In the long run its very apparent that better healthcare for those who currently aren't getting it is cheaper. Not covering those people is the main reason healthcare here is more expensive than other countries.

Along with people who have too much health insurance so they never make any decisions based on cost.
 
You have to be somewhat brain damaged and/or extraordinarily partisan to think the states or the IRS have the authority to tax non-American citizens.
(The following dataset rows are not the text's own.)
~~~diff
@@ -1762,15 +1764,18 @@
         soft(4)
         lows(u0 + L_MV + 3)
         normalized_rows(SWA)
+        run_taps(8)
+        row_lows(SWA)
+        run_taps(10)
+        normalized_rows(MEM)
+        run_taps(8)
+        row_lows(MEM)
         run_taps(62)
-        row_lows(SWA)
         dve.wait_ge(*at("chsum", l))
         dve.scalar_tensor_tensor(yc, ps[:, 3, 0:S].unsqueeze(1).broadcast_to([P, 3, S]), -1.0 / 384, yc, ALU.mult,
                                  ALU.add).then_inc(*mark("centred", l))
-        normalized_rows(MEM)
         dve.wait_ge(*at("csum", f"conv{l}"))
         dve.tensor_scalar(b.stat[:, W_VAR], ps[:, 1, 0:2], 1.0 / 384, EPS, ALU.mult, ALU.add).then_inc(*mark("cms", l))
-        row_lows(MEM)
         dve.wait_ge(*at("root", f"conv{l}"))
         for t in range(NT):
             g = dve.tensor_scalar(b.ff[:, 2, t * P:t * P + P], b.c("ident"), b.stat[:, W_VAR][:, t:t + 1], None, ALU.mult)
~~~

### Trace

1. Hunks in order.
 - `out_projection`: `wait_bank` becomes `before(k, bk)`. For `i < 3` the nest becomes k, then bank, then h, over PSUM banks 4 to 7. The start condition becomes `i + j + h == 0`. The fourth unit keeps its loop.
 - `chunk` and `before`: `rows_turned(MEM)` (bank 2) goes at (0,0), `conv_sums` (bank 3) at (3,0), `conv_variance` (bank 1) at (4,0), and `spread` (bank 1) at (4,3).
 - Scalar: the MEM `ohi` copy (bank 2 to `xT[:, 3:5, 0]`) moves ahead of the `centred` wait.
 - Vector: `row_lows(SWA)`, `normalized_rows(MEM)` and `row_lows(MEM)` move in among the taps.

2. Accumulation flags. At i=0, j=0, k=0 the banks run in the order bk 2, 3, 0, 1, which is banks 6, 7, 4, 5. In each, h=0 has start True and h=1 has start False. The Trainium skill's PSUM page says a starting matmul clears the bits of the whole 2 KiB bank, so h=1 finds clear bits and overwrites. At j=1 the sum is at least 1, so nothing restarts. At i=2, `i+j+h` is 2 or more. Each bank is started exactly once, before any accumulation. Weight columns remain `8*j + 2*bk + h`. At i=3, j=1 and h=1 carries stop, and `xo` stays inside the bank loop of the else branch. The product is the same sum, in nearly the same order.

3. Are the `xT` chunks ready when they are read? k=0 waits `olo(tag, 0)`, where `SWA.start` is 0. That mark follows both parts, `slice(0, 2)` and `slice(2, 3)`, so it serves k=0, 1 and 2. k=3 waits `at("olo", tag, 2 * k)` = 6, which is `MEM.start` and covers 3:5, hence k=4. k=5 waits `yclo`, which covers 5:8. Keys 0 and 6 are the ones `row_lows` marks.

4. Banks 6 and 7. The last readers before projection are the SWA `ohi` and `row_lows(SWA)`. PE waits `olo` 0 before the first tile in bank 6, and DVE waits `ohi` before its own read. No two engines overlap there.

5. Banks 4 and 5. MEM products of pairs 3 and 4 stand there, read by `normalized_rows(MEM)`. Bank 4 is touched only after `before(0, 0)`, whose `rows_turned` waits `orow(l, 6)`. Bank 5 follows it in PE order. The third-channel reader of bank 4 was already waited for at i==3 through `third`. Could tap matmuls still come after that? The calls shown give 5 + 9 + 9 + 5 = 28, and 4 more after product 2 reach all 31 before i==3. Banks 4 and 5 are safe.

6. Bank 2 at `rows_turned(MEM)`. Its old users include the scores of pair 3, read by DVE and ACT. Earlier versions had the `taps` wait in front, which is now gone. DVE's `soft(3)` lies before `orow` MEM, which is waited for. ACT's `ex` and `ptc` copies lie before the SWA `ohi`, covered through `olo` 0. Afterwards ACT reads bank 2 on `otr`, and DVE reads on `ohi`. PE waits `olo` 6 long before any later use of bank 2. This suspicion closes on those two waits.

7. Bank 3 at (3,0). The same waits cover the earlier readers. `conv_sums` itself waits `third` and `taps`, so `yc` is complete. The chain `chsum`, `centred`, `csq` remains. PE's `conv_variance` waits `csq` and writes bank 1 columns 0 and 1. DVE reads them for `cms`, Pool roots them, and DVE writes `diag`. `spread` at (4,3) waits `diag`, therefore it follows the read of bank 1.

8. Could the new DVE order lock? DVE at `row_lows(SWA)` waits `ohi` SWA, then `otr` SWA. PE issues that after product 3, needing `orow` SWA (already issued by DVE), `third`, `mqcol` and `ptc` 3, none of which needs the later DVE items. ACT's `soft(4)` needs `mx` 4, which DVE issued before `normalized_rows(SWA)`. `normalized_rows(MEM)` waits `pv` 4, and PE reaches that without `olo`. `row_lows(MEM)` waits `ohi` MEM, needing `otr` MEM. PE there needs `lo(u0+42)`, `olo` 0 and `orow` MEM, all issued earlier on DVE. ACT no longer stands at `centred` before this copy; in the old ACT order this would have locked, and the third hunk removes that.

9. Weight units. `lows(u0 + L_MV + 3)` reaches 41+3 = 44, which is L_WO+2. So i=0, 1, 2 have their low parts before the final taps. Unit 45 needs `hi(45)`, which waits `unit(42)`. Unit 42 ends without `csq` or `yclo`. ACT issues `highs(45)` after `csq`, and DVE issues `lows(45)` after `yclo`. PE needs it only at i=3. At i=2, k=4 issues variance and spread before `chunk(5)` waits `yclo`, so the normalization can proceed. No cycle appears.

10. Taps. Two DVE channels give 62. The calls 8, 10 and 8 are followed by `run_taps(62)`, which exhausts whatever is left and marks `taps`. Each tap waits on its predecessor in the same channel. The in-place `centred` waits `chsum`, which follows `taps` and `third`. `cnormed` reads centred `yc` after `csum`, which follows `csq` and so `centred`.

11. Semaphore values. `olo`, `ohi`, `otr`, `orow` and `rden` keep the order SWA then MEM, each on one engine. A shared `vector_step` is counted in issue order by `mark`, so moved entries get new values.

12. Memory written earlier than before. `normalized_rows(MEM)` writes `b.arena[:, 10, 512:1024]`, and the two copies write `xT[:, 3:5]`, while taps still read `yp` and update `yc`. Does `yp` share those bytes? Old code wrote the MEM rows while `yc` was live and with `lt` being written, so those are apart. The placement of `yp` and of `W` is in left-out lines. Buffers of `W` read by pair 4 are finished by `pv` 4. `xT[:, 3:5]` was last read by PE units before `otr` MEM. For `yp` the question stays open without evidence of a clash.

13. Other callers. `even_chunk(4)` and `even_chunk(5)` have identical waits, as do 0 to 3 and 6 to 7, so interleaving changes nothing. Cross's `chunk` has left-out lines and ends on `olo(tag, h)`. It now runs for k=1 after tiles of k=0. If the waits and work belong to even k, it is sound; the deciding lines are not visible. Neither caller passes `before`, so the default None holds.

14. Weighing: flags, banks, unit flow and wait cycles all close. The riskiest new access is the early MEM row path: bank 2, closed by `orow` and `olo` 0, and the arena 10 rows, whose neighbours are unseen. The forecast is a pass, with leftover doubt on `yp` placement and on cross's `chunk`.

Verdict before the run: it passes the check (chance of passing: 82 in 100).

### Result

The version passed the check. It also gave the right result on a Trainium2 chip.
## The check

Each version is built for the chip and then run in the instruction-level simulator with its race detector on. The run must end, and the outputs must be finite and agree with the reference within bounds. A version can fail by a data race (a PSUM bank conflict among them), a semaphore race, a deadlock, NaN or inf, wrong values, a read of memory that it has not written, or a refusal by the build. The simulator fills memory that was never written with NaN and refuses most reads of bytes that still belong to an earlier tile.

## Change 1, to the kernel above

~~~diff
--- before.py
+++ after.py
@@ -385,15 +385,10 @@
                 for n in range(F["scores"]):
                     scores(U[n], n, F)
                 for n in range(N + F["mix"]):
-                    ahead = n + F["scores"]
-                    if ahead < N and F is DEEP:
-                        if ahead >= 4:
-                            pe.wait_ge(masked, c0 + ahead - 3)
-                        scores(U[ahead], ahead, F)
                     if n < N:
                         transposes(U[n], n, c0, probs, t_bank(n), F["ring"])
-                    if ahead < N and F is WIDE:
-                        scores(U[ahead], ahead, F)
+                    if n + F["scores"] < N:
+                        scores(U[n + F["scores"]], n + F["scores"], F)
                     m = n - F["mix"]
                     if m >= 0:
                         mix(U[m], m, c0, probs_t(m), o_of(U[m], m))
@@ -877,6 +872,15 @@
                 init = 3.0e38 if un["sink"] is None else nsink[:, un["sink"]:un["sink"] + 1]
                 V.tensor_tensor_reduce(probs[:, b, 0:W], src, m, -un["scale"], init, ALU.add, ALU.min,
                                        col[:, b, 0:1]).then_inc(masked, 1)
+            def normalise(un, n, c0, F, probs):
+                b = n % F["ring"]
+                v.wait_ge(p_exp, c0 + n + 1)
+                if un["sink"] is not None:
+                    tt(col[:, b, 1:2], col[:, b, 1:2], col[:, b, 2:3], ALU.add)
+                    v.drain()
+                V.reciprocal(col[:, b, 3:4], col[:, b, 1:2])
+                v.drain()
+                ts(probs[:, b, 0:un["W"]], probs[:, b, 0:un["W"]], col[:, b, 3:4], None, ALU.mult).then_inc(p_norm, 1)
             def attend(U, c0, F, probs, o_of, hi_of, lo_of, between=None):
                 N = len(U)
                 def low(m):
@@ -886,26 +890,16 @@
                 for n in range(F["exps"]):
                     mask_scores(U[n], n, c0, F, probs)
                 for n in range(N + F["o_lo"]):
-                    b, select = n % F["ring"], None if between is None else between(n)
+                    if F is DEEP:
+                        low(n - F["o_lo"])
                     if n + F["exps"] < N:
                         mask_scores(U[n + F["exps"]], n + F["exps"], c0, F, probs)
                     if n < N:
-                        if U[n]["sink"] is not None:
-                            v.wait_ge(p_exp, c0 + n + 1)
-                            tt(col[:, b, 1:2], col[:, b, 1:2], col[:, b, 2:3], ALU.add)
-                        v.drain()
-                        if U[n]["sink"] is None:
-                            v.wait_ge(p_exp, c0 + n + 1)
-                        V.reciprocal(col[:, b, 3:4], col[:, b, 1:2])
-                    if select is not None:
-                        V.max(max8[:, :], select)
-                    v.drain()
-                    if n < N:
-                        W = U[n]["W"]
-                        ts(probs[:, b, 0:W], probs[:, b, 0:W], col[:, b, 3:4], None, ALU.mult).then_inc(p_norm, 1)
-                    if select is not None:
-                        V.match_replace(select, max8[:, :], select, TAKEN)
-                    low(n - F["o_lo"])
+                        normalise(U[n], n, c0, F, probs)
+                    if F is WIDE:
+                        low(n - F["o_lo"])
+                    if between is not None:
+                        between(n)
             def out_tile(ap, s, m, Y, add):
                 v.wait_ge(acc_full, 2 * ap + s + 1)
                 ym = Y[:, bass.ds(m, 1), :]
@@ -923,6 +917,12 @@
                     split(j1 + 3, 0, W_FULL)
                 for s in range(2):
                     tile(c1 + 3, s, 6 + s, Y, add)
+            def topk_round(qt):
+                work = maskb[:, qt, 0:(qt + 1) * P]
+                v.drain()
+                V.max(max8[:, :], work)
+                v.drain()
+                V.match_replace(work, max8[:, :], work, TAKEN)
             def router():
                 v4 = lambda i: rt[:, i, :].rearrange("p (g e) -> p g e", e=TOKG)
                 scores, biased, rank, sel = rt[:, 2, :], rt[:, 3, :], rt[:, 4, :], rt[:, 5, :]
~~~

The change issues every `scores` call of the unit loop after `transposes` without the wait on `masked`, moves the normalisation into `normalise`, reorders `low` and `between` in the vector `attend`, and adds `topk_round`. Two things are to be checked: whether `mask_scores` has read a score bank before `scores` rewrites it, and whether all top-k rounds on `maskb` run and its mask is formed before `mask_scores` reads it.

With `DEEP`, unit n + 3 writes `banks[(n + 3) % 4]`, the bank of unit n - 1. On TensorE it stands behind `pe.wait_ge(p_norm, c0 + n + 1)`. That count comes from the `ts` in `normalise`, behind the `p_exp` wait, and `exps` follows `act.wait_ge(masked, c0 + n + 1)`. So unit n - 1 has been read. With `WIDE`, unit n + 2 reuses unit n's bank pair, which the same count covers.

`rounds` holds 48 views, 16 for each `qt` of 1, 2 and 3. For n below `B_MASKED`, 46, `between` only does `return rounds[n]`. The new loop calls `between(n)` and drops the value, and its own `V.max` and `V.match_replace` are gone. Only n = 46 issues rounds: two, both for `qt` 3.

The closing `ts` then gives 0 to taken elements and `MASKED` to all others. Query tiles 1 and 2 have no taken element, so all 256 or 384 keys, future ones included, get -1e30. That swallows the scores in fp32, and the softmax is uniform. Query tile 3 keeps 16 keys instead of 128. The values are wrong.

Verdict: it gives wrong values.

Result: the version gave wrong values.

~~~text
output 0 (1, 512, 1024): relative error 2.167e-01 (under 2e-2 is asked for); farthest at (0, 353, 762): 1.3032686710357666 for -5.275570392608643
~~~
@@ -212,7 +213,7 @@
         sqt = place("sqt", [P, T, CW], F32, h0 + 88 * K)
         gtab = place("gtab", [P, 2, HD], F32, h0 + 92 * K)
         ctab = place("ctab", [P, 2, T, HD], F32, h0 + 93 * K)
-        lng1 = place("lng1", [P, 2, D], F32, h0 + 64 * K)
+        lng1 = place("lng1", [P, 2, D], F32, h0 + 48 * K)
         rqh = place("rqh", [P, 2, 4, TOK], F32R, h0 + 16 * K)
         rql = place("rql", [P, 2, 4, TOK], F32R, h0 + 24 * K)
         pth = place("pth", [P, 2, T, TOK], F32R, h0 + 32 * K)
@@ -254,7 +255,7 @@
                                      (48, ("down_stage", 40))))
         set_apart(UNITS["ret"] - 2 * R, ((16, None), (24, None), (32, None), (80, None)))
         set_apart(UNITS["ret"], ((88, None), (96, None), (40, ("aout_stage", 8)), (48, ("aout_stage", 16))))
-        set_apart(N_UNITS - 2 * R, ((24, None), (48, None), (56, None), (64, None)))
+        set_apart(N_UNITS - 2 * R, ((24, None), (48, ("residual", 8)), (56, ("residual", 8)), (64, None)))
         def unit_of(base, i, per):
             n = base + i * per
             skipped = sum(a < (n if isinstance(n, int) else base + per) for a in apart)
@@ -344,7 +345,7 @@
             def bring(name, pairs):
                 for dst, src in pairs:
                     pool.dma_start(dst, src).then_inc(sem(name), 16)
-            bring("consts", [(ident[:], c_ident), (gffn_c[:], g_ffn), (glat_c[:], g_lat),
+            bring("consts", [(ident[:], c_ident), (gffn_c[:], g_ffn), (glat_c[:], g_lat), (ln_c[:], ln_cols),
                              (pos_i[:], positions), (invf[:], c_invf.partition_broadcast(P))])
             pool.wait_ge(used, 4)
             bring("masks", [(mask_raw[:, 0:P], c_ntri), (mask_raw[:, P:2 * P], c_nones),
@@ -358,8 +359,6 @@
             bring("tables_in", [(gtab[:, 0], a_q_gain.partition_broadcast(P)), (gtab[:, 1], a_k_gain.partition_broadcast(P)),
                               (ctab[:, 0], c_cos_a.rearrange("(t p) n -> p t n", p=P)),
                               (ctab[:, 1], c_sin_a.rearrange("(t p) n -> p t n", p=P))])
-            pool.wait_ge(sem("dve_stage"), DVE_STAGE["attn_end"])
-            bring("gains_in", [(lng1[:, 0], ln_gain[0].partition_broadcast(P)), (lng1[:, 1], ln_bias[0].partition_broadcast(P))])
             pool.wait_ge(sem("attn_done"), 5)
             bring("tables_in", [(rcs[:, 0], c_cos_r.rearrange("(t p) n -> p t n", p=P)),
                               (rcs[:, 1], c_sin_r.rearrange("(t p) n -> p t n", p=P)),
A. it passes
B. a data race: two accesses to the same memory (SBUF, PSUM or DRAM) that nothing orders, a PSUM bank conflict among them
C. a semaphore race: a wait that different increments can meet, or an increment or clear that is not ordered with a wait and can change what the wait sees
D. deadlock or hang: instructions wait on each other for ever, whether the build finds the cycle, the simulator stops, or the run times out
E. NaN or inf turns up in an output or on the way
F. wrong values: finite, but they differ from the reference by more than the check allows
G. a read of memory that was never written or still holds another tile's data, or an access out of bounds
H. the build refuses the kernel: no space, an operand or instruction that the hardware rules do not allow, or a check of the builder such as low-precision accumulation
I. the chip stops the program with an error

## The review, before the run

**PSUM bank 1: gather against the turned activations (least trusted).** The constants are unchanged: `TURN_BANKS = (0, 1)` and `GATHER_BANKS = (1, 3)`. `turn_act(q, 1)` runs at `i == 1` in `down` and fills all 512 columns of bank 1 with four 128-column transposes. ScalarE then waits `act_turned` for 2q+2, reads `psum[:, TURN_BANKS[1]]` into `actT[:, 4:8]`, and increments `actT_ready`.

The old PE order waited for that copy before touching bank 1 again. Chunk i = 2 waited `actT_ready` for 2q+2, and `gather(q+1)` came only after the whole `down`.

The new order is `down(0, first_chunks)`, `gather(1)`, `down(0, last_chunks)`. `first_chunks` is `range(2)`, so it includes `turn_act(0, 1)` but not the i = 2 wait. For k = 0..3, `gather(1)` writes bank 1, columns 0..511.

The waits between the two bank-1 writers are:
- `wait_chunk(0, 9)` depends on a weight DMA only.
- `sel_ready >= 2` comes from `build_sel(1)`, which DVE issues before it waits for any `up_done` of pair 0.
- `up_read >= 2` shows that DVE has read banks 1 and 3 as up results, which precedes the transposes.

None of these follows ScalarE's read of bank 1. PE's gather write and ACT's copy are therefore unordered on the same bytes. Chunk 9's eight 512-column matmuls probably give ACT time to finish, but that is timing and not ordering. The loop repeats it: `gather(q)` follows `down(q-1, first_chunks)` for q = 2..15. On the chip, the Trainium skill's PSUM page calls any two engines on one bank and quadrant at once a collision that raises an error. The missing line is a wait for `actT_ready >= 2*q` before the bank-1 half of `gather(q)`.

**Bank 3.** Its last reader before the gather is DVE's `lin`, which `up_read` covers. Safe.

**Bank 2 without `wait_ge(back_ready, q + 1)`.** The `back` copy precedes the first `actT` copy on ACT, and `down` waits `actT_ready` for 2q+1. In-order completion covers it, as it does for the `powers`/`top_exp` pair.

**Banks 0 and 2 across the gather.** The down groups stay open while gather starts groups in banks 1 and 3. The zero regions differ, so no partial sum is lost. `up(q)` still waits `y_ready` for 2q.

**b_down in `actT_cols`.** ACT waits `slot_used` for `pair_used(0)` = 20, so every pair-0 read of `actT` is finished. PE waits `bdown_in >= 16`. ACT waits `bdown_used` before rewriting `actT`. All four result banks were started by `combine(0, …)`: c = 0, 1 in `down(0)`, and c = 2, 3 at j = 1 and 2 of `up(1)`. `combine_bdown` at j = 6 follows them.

http://www.factcheck.org/2012/05/tax-credits-for-illegal-immigrants/
Here we should explain that the IRS routinely seeks to collect both federal income taxes and federal payroll taxes from illegal immigrants, who are required to pay regardless of their immigration status. Because such workers don’t qualify for a valid Social Security number, the IRS issues a nine-digit Individual Taxpayer Identification Number. An ITIN doesn’t authorize the user to work legally in the U.S., and doesn’t entitle him or her to Social Security benefits.
 
It isn't crap to have more Americans getting proper healthcare rather than relying on emergency room care.

In the long run its very apparent that better healthcare for those who currently aren't getting it is cheaper. Not covering those people is the main reason healthcare here is more expensive than other countries.

Along with people who have too much health insurance so they never make any decisions based on cost.

Fine. But that isn't what this thread is about. Its about supposed cheaper than anticipated healthcare. That is crap and everyone knows it.
 
Interesting sactoking, that makes sense to me. Regionals don't have to by law have significant reserves though, correct? I would imagine the increased number of mandated additional patients would outstrip the morbidity rate, as you call it, in terms of net profit, because so many additional Californians now must sign up, no? I'm honestly curious, as I don't know the numbers.

As a proportion I believe they are required to have save reserve requirements. Reserve requirements as based on a proportional basis.

Most regional, which are mostly non-profit tend to far exceed their reserve requirement. For example Blue Shield of California has a reserve requirement of around 300 million, but it actually has over 4 billion in reserves.
 
ahh yes, an article from arguably a liberal circle jerk of a publication bleating about the success of an Obama policy in one of the most liberal states in the nation.